You’ve seen a lot of mobile growth. The general view of publishers and advertisers is that time spent in mobile is way ahead of marketing budgets and advertising innovation. What’s MailOnline’s bid to close the gap?

There’s an interesting conversation going on about the comparison between display and mobile advertising. We’re talking about the disparity between consumption and advertising spend. Didn’t we have that conversation – and aren’t we still? – about measurement and metrics for display? Haven’t we had the conversation about the creative limitations of display?

Since we’ve seen this movie before, there is no doubt in my mind that mobile is maturing and will continue to evolve. Ad spending will catch up with consumption in the US.

Interestingly, mobile advertising is more advanced in the rest of the world.
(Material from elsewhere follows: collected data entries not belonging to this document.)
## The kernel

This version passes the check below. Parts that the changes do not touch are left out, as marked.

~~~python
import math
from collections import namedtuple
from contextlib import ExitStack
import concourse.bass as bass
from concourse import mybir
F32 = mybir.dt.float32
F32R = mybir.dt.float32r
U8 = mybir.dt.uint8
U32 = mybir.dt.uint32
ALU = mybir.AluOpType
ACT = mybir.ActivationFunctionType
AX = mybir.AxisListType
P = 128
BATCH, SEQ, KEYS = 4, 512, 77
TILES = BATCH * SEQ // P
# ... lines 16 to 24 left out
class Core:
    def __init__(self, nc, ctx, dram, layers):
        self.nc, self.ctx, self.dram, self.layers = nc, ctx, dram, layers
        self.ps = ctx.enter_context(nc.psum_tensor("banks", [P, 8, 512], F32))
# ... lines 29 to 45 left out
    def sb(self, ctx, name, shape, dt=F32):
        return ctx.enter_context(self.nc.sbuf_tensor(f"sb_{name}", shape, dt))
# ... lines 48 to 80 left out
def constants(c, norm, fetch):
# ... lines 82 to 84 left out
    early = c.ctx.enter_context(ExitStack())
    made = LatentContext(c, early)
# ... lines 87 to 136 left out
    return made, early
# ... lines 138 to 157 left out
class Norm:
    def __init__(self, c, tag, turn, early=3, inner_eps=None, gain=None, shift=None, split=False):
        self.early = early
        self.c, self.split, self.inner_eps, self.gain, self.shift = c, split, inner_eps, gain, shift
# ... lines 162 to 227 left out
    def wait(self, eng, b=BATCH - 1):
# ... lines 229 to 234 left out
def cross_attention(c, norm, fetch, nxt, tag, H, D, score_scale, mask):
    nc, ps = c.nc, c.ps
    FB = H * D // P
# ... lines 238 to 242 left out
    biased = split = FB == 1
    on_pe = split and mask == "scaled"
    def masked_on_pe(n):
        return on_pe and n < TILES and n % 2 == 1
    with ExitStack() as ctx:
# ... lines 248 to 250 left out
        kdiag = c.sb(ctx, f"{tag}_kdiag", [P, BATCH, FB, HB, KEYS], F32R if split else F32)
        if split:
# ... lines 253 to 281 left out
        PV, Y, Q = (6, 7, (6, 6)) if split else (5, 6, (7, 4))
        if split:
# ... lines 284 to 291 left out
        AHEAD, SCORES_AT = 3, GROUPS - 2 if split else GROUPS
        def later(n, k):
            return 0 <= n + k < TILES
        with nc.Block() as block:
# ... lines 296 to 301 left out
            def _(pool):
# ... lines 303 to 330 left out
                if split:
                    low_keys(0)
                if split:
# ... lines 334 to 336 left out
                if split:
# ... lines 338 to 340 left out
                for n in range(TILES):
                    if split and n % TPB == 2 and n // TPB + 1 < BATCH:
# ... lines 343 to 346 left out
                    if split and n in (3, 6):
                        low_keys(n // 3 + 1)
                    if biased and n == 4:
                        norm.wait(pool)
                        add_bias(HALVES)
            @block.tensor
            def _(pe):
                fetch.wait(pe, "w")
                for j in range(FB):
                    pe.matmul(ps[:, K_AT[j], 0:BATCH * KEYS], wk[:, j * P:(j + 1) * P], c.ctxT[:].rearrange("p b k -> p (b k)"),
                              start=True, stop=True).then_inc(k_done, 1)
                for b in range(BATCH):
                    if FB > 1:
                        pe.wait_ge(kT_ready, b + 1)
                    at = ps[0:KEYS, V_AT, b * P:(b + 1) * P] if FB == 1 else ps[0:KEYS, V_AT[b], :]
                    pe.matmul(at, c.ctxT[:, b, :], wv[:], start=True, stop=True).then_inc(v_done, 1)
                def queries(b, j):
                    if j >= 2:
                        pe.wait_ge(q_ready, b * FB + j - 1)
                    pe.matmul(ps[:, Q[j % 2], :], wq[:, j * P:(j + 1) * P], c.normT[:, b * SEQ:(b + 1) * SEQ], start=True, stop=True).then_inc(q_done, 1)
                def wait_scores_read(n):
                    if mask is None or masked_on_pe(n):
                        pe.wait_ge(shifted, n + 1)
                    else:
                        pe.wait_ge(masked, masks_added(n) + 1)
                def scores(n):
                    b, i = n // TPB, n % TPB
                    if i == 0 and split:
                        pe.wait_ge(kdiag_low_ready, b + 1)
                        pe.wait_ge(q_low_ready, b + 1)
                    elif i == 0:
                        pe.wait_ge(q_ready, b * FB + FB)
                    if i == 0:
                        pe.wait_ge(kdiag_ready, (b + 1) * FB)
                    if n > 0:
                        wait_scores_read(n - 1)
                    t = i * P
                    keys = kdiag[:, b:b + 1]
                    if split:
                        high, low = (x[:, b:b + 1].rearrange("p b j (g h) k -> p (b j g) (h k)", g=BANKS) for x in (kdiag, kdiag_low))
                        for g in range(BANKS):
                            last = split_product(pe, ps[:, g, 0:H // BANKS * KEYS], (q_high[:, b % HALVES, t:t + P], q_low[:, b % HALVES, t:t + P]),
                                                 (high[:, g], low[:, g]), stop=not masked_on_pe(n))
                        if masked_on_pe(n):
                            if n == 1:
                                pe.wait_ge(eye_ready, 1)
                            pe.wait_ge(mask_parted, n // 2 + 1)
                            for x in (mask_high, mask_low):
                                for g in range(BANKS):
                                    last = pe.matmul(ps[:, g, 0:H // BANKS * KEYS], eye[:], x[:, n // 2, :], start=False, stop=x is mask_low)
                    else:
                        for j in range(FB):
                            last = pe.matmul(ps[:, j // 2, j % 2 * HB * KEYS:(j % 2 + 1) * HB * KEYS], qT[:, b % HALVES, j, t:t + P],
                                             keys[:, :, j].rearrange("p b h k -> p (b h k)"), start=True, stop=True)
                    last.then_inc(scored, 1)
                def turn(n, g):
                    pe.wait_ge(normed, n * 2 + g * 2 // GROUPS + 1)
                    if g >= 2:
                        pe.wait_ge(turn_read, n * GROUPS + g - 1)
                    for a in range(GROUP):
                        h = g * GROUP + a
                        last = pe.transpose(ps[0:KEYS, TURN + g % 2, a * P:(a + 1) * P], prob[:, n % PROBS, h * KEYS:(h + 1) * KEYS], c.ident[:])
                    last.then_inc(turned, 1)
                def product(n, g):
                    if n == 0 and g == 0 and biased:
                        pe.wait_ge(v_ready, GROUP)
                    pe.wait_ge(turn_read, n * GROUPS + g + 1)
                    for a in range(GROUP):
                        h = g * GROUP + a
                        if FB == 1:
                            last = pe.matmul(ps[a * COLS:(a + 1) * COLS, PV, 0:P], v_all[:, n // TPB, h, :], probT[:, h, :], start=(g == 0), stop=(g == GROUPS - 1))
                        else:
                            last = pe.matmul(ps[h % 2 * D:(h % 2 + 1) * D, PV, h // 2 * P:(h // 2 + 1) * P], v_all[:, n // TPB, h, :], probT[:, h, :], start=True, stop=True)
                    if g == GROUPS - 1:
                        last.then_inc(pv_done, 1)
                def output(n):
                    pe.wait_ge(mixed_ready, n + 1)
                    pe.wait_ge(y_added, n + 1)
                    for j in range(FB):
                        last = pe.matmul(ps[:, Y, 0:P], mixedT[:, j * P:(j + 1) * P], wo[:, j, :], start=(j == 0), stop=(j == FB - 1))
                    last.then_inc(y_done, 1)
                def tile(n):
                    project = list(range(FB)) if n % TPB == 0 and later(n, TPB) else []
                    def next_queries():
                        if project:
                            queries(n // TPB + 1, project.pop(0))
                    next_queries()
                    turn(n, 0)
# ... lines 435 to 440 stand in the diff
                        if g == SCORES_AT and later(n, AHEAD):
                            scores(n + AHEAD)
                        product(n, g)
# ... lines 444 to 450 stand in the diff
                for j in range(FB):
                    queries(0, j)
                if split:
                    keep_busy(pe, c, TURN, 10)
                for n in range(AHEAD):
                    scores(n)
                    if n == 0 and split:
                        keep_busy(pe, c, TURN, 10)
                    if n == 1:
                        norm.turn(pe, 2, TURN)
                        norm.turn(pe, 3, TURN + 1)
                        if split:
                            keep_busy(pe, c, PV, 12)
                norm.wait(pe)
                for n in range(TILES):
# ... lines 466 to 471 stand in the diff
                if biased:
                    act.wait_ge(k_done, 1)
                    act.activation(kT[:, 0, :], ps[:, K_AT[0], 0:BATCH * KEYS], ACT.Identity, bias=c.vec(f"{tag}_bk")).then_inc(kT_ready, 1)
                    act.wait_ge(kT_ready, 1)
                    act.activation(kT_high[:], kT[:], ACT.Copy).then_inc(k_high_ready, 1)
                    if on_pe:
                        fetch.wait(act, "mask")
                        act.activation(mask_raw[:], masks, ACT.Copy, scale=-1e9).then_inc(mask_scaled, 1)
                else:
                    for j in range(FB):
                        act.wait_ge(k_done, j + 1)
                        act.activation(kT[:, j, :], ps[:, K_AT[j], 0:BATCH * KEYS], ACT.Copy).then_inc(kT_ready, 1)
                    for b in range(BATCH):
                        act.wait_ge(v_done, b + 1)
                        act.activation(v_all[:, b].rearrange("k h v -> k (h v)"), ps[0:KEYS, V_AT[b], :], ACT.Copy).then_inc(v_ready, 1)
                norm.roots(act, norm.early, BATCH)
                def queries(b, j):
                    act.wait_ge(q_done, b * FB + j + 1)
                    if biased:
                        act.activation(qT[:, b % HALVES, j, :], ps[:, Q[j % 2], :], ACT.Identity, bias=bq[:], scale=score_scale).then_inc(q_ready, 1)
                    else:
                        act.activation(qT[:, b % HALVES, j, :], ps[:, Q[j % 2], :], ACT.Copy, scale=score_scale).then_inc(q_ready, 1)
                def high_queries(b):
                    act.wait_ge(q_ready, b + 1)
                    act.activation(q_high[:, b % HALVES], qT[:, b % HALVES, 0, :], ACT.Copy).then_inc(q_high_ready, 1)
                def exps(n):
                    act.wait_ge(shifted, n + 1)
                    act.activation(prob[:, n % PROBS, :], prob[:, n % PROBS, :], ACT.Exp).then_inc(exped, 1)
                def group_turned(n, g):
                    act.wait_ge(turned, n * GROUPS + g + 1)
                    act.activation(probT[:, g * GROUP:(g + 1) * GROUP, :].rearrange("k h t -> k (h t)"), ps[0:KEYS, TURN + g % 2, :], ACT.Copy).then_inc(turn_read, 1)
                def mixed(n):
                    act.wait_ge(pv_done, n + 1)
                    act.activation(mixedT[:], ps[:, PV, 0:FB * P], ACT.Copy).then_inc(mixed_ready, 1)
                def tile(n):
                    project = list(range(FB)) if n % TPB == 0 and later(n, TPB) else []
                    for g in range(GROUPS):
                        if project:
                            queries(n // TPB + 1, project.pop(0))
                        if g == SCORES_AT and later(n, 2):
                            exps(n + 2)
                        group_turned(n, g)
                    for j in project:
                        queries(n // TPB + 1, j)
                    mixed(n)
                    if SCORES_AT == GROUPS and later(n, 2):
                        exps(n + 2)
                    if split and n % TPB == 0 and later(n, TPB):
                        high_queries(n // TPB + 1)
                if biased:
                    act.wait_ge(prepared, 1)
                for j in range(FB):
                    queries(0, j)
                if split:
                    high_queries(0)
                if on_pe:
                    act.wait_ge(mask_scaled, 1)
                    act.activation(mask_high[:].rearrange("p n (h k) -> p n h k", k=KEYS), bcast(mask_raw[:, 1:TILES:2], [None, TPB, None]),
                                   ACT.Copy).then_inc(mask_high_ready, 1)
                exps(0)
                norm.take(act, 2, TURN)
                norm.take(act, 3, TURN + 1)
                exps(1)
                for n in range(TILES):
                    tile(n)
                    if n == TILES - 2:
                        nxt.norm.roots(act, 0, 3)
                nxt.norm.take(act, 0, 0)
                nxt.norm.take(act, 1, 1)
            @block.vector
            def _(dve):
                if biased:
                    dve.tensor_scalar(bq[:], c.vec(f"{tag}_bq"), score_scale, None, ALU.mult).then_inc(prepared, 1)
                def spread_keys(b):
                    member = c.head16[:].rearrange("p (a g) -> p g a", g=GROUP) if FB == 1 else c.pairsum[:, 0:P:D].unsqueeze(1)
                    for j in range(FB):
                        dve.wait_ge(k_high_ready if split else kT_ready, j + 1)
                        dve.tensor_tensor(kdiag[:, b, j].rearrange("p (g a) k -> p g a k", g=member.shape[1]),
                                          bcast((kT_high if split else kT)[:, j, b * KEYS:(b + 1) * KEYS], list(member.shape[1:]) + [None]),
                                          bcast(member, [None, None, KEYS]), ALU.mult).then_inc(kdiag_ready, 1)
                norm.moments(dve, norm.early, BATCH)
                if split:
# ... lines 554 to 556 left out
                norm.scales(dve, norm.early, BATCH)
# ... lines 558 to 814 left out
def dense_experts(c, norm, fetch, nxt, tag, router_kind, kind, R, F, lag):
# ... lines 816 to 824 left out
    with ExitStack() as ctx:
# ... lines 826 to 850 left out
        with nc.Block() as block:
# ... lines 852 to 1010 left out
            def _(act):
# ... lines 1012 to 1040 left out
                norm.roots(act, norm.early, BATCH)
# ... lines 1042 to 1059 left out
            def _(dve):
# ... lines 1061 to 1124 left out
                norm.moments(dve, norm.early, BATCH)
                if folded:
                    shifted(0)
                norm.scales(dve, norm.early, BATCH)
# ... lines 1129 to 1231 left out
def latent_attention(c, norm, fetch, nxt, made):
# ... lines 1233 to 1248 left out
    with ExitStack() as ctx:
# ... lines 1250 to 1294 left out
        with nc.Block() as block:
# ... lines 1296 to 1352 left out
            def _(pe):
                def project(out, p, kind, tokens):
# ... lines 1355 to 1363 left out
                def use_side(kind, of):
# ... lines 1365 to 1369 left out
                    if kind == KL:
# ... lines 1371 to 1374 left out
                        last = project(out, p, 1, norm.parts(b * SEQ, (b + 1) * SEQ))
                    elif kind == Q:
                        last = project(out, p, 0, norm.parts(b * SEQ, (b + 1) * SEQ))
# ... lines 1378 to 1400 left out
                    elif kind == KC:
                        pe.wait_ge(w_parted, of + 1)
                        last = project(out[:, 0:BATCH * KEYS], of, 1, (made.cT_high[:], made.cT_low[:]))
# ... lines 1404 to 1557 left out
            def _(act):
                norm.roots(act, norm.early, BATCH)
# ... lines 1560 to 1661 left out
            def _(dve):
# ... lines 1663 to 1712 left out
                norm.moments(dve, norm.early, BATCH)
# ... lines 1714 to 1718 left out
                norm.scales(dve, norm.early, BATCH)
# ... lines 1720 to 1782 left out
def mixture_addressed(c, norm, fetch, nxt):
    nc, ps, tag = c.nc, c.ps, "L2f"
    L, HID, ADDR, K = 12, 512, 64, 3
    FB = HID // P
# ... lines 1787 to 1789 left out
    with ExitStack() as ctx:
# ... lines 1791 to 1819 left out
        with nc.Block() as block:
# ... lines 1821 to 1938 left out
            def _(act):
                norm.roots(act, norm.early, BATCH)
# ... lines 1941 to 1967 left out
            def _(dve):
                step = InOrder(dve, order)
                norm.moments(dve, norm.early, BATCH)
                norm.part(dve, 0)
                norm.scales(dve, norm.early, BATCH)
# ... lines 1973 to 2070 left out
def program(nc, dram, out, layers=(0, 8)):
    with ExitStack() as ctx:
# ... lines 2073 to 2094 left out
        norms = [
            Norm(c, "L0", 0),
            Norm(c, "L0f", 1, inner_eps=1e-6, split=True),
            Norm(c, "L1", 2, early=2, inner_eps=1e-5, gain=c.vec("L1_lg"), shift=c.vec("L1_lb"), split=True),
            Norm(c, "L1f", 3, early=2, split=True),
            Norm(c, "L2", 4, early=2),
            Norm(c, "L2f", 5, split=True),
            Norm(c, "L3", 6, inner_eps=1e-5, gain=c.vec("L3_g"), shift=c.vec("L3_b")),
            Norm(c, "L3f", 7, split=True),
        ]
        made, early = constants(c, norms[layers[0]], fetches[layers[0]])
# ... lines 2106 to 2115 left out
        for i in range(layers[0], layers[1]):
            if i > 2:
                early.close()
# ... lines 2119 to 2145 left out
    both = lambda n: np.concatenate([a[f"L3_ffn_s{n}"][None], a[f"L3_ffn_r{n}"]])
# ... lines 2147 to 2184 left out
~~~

And because of our global reach over the years, we’ve had to get good at mobile advertising. We are actively importing what we’ve learned into America – rich media, high-impact graphics across smartphones and tablets.

Mobile for us is a distribution channel. Our video ads, native ads, standard display run across all devices. In terms of what works, image gallery interstitials work very well, where sponsored images take over the tablet or phone. [They] show very high click rates and brand lift.